==== RECORDS SHOWN

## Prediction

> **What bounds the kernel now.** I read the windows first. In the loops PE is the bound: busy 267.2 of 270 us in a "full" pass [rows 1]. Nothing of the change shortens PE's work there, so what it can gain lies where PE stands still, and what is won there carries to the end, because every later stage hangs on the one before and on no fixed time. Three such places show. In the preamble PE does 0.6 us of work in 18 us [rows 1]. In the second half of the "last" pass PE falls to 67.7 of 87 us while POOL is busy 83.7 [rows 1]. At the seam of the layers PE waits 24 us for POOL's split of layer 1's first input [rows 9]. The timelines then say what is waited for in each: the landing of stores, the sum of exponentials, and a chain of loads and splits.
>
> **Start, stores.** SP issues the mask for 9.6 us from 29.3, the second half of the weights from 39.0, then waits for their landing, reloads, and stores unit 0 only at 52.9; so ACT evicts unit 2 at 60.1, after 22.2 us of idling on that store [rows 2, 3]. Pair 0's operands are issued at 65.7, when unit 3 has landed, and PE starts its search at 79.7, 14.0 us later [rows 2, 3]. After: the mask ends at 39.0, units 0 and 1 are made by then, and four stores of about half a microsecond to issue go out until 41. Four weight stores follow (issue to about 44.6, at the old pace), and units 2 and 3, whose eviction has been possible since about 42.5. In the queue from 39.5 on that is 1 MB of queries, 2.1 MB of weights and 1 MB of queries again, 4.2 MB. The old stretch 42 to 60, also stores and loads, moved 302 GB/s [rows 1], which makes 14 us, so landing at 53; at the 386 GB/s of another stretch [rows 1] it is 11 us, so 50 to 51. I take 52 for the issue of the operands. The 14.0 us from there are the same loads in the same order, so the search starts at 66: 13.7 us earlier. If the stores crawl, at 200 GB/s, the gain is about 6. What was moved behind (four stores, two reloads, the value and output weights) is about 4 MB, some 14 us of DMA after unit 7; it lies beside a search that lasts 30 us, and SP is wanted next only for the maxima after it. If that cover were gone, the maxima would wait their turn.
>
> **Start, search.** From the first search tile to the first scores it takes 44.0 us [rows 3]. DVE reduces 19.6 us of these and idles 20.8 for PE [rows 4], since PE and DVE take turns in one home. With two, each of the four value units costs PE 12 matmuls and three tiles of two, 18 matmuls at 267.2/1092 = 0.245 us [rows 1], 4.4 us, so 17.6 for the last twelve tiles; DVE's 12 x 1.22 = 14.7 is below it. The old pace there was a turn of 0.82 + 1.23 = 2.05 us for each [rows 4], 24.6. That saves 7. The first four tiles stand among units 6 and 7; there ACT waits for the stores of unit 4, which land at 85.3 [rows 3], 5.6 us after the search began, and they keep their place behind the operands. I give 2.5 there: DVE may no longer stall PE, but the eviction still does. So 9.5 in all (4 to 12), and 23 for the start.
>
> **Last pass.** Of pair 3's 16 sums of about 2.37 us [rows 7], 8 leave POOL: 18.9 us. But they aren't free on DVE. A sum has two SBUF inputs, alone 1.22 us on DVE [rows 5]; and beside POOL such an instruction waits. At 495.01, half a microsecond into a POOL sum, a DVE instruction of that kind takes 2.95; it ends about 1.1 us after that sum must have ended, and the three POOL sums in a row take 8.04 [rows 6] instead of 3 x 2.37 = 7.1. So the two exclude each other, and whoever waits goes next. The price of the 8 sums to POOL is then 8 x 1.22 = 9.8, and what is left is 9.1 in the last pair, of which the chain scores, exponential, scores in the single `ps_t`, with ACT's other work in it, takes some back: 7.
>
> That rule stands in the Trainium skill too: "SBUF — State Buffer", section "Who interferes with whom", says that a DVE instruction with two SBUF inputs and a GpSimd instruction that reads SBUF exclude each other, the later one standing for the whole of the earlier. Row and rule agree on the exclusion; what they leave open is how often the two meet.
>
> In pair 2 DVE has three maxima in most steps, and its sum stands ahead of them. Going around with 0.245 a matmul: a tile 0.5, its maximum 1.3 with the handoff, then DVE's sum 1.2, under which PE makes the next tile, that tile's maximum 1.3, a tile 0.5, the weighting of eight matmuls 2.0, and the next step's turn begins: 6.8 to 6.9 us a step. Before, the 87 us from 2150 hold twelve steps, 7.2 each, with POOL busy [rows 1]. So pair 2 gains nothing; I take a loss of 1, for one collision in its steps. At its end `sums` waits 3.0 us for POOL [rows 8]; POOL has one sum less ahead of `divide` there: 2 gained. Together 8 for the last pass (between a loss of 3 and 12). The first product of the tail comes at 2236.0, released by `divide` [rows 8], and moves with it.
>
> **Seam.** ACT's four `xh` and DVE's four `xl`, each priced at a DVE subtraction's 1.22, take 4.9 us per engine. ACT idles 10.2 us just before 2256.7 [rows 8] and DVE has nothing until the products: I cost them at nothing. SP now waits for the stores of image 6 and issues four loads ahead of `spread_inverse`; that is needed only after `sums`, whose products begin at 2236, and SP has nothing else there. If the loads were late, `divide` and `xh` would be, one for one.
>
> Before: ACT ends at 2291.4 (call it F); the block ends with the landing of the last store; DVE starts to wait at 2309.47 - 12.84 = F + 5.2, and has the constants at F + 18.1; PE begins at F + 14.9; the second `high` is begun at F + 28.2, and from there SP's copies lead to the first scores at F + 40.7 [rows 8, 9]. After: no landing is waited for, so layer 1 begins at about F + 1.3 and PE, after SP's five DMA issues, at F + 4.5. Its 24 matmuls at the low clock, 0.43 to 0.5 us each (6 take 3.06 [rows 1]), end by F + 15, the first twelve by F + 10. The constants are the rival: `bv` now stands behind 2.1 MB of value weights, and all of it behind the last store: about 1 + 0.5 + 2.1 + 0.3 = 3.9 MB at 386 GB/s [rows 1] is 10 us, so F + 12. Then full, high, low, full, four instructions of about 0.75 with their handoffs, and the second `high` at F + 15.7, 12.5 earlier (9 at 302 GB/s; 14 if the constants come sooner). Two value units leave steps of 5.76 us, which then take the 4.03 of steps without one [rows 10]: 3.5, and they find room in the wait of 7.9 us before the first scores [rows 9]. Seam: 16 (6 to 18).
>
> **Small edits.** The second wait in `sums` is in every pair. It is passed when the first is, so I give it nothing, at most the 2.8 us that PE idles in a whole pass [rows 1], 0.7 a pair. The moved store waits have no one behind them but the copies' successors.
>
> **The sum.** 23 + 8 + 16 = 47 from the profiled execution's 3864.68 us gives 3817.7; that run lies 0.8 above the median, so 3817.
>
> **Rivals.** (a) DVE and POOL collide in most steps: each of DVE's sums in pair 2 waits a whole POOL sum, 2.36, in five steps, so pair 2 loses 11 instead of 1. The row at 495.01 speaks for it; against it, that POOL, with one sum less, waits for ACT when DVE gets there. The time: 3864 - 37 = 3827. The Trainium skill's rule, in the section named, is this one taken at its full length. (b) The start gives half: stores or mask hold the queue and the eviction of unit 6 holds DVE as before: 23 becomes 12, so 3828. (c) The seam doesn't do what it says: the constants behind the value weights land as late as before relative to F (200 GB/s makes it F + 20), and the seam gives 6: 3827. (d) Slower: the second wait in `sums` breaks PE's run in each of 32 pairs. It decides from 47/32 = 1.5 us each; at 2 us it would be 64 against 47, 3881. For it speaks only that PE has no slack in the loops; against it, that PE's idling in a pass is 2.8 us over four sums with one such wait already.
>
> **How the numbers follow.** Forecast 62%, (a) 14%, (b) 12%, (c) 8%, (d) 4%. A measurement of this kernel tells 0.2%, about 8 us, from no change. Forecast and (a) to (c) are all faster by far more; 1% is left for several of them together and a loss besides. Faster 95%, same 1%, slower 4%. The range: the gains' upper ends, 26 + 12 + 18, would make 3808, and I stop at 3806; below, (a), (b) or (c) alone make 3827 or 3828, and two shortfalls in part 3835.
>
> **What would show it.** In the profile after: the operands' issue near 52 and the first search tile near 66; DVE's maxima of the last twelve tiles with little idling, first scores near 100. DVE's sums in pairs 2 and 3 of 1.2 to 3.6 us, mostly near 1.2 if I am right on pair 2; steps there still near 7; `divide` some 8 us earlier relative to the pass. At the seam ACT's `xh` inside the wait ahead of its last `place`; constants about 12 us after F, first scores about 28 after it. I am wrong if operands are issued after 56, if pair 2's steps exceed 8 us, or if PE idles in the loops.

========
==== RECORDS SHOWN

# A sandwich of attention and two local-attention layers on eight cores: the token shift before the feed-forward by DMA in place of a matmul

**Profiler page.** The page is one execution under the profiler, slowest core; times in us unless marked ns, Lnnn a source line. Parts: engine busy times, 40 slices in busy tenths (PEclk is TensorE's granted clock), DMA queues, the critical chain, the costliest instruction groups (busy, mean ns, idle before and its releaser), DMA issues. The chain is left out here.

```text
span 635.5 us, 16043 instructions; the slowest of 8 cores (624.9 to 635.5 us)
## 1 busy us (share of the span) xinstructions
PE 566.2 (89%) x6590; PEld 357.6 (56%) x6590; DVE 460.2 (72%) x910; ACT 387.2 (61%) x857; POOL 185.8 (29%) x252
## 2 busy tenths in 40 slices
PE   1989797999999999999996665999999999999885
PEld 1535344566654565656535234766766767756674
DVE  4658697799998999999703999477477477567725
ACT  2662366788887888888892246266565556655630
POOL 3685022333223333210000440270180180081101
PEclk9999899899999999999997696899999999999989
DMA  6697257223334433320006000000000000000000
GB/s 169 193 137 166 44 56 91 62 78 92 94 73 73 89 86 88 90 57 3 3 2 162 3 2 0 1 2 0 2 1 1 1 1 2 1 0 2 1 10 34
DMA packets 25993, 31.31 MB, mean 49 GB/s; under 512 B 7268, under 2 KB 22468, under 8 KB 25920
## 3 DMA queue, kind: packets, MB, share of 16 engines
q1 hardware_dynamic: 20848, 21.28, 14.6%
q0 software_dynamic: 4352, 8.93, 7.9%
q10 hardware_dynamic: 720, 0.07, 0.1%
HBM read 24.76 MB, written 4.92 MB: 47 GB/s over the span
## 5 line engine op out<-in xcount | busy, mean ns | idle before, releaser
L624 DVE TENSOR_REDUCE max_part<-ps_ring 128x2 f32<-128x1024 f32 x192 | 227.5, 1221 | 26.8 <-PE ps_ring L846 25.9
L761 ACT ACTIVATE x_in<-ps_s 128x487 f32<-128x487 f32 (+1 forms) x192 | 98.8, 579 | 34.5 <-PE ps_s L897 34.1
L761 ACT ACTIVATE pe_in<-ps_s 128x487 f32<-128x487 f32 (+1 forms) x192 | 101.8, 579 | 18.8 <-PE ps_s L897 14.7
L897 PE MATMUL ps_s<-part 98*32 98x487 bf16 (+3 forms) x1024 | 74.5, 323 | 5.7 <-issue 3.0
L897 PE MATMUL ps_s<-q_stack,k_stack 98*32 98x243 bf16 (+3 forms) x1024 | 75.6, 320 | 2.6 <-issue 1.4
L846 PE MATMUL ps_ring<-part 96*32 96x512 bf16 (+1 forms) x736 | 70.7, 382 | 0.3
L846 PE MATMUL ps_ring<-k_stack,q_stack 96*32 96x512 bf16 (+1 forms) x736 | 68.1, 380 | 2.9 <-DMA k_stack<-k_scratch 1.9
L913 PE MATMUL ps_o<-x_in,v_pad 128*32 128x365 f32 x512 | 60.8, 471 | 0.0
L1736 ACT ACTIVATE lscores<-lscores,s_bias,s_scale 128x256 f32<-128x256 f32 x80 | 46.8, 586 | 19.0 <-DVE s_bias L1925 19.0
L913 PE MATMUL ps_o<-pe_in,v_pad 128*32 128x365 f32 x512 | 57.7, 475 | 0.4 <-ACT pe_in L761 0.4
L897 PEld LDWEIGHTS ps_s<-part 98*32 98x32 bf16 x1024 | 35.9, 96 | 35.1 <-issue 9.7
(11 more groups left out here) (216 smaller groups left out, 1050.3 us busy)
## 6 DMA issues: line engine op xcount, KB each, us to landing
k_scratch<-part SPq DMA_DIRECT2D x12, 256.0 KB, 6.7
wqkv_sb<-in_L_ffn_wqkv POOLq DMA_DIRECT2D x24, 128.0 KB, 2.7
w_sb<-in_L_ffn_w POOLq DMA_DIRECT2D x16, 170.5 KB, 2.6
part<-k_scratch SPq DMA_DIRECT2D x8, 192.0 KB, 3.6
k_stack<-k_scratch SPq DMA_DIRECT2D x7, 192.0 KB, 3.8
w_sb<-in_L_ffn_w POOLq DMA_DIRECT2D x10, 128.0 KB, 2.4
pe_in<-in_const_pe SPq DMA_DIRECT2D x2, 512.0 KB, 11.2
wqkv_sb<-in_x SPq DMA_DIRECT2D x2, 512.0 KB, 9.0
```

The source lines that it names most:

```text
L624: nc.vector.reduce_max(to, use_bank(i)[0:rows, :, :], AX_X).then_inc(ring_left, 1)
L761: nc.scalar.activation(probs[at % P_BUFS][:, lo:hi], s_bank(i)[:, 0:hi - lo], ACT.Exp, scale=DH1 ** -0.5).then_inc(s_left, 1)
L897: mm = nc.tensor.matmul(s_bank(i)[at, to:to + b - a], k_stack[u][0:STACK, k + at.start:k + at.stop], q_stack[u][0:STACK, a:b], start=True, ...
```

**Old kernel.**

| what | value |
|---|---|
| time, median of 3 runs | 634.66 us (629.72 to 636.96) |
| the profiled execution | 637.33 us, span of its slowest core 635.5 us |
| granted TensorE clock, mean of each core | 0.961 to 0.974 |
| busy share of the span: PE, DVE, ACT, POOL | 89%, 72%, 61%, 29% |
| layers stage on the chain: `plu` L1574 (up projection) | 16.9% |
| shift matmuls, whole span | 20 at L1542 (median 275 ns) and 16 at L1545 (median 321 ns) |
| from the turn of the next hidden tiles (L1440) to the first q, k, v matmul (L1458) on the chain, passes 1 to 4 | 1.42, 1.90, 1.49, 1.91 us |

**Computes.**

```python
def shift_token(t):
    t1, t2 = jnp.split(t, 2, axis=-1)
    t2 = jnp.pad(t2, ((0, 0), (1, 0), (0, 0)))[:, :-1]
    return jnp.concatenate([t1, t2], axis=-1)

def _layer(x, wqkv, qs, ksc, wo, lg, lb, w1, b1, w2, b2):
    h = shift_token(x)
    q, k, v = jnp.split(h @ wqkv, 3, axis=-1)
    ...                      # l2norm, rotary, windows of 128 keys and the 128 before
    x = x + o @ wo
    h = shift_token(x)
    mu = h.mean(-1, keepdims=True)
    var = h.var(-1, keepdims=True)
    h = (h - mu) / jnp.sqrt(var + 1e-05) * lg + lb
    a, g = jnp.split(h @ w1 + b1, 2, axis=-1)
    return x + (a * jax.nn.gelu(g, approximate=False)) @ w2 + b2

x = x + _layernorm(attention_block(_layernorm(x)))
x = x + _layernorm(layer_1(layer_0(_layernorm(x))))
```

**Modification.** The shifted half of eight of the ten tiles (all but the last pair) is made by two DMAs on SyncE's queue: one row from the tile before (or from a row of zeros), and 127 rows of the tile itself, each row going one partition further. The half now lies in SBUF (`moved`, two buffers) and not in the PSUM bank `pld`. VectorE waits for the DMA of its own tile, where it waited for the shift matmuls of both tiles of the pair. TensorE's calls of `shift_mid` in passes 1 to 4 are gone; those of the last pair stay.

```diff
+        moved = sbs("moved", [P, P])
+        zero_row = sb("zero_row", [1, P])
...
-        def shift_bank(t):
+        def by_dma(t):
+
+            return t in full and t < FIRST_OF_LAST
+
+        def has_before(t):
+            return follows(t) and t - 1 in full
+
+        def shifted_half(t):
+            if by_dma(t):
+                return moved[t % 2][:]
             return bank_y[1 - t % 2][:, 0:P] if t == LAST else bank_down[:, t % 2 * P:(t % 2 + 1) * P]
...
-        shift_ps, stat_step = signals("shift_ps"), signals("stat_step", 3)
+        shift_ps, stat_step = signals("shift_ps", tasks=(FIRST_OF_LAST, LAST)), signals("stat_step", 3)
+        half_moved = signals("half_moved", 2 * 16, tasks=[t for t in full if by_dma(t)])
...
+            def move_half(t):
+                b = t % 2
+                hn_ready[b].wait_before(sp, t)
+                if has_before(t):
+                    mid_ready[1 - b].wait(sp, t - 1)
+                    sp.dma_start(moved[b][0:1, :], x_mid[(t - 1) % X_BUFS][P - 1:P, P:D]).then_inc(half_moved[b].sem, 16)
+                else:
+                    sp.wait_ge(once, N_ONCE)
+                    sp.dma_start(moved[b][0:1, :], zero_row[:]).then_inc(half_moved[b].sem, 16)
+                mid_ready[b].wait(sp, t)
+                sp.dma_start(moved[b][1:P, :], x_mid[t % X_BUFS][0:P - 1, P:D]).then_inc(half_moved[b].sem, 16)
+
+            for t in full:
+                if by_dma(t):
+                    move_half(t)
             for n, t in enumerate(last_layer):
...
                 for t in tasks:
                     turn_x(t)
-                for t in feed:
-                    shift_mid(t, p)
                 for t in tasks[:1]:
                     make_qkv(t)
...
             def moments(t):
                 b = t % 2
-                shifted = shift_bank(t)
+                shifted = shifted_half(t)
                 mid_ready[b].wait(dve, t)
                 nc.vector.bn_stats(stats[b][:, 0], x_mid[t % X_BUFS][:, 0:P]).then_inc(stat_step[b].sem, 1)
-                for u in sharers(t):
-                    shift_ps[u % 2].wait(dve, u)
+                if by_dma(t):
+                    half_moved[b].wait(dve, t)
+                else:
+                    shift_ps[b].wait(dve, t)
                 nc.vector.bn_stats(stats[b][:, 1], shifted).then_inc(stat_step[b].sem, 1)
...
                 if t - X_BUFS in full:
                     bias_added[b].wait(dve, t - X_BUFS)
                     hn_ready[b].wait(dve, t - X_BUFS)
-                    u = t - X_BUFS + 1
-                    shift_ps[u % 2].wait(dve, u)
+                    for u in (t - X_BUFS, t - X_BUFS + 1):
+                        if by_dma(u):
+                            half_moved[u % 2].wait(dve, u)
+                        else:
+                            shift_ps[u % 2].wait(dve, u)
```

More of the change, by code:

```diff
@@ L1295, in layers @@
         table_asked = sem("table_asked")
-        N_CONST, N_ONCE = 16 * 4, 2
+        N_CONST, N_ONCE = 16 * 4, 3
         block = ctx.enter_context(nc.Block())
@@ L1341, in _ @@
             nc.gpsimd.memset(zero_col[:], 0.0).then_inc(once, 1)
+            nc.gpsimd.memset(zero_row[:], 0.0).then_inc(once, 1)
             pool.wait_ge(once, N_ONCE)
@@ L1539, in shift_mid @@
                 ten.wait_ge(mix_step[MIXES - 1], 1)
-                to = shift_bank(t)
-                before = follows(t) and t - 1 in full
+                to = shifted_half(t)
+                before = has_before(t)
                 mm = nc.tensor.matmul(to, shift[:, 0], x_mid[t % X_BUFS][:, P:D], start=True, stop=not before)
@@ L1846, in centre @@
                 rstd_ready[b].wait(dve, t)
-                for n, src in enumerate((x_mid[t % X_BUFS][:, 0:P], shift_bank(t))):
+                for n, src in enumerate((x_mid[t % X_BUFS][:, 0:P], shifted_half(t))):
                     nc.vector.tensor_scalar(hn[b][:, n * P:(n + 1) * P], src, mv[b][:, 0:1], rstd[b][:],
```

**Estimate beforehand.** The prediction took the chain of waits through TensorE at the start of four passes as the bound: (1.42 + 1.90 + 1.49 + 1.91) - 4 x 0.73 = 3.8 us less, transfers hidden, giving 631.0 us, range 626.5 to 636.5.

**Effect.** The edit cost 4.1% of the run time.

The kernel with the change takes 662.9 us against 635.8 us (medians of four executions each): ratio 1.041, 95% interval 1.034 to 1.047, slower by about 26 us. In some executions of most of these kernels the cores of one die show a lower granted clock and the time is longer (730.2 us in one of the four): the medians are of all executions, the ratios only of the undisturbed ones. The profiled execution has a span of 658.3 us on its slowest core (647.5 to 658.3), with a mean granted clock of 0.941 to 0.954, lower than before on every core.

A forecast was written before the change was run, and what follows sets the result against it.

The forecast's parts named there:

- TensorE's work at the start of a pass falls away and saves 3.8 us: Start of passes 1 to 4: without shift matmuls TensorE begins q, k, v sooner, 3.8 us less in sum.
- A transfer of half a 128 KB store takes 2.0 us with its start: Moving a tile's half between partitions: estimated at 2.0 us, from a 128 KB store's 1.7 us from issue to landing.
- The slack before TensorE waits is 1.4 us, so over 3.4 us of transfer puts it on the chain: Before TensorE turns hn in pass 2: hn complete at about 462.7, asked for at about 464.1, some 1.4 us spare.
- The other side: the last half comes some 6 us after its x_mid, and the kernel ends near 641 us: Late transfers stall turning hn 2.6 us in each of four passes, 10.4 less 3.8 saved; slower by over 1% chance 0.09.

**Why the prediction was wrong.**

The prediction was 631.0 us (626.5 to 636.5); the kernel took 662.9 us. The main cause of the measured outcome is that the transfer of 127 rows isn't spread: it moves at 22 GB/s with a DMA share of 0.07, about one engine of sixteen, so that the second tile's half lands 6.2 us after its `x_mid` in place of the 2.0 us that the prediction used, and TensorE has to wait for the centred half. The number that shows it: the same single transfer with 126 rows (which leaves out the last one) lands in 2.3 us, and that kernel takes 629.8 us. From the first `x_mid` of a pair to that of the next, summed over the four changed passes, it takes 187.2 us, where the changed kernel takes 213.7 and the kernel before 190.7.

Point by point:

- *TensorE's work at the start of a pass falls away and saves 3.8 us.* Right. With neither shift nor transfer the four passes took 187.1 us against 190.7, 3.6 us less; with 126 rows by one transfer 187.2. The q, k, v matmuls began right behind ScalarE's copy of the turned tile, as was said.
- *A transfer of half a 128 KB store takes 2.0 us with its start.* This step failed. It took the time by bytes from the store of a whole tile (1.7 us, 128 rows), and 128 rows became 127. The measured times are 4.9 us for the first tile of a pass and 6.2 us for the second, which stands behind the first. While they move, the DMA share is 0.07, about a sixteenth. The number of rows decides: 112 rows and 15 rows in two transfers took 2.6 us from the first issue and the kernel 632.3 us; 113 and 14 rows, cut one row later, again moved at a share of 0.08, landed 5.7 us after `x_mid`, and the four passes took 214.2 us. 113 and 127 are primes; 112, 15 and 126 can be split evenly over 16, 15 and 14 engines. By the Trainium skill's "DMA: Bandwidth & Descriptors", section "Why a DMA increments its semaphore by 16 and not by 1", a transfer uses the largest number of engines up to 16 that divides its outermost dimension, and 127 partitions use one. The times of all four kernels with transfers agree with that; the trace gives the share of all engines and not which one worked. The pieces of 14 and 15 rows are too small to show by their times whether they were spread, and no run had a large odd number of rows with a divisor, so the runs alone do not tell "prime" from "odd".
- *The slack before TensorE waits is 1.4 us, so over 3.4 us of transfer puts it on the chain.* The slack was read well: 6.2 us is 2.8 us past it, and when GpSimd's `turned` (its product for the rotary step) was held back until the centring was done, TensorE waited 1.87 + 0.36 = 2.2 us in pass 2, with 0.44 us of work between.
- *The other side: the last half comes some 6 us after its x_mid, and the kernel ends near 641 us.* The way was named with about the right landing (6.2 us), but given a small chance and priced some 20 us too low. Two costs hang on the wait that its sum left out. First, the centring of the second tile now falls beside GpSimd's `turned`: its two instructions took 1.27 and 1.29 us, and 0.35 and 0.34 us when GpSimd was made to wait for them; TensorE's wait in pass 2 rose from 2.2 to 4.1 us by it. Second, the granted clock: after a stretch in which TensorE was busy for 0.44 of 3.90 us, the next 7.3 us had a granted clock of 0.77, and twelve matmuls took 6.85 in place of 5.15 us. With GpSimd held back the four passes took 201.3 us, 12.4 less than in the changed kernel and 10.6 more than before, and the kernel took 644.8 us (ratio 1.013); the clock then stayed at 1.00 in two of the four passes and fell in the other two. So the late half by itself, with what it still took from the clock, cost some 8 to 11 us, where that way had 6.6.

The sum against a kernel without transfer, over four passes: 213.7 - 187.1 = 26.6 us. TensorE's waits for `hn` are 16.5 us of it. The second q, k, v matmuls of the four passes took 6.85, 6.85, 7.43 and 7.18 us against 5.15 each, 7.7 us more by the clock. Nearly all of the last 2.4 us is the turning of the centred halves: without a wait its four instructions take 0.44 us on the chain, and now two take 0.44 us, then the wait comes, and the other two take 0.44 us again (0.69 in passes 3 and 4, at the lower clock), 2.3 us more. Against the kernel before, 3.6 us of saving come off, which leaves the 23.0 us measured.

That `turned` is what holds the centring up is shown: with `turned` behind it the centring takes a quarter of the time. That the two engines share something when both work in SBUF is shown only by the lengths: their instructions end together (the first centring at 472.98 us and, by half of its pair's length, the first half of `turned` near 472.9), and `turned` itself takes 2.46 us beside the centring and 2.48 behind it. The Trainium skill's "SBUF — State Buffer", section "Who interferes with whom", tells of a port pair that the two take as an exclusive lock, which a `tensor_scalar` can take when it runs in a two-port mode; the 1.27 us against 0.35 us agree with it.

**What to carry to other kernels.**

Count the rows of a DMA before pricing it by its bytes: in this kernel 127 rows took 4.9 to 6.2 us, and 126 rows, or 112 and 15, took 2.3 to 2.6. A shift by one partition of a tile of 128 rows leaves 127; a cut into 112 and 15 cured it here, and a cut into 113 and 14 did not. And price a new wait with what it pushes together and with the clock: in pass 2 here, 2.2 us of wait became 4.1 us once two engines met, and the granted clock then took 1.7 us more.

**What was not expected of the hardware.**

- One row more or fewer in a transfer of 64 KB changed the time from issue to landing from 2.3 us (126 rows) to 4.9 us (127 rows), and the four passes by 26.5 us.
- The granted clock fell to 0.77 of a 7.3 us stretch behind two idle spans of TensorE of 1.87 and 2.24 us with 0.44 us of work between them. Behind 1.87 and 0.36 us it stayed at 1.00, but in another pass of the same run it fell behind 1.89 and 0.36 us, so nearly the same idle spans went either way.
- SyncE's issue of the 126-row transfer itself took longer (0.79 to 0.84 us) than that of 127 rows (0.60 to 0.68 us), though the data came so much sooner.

========

#### [REQUIRED ACTION]
Copy each line holding "xcount" from the material above.

#### [SOLUTION TO THE EXERCISE]
## 5 line engine op out<-in xcount | busy, mean ns | idle before, releaser
## 6 DMA issues: line engine op xcount, KB each, us to landing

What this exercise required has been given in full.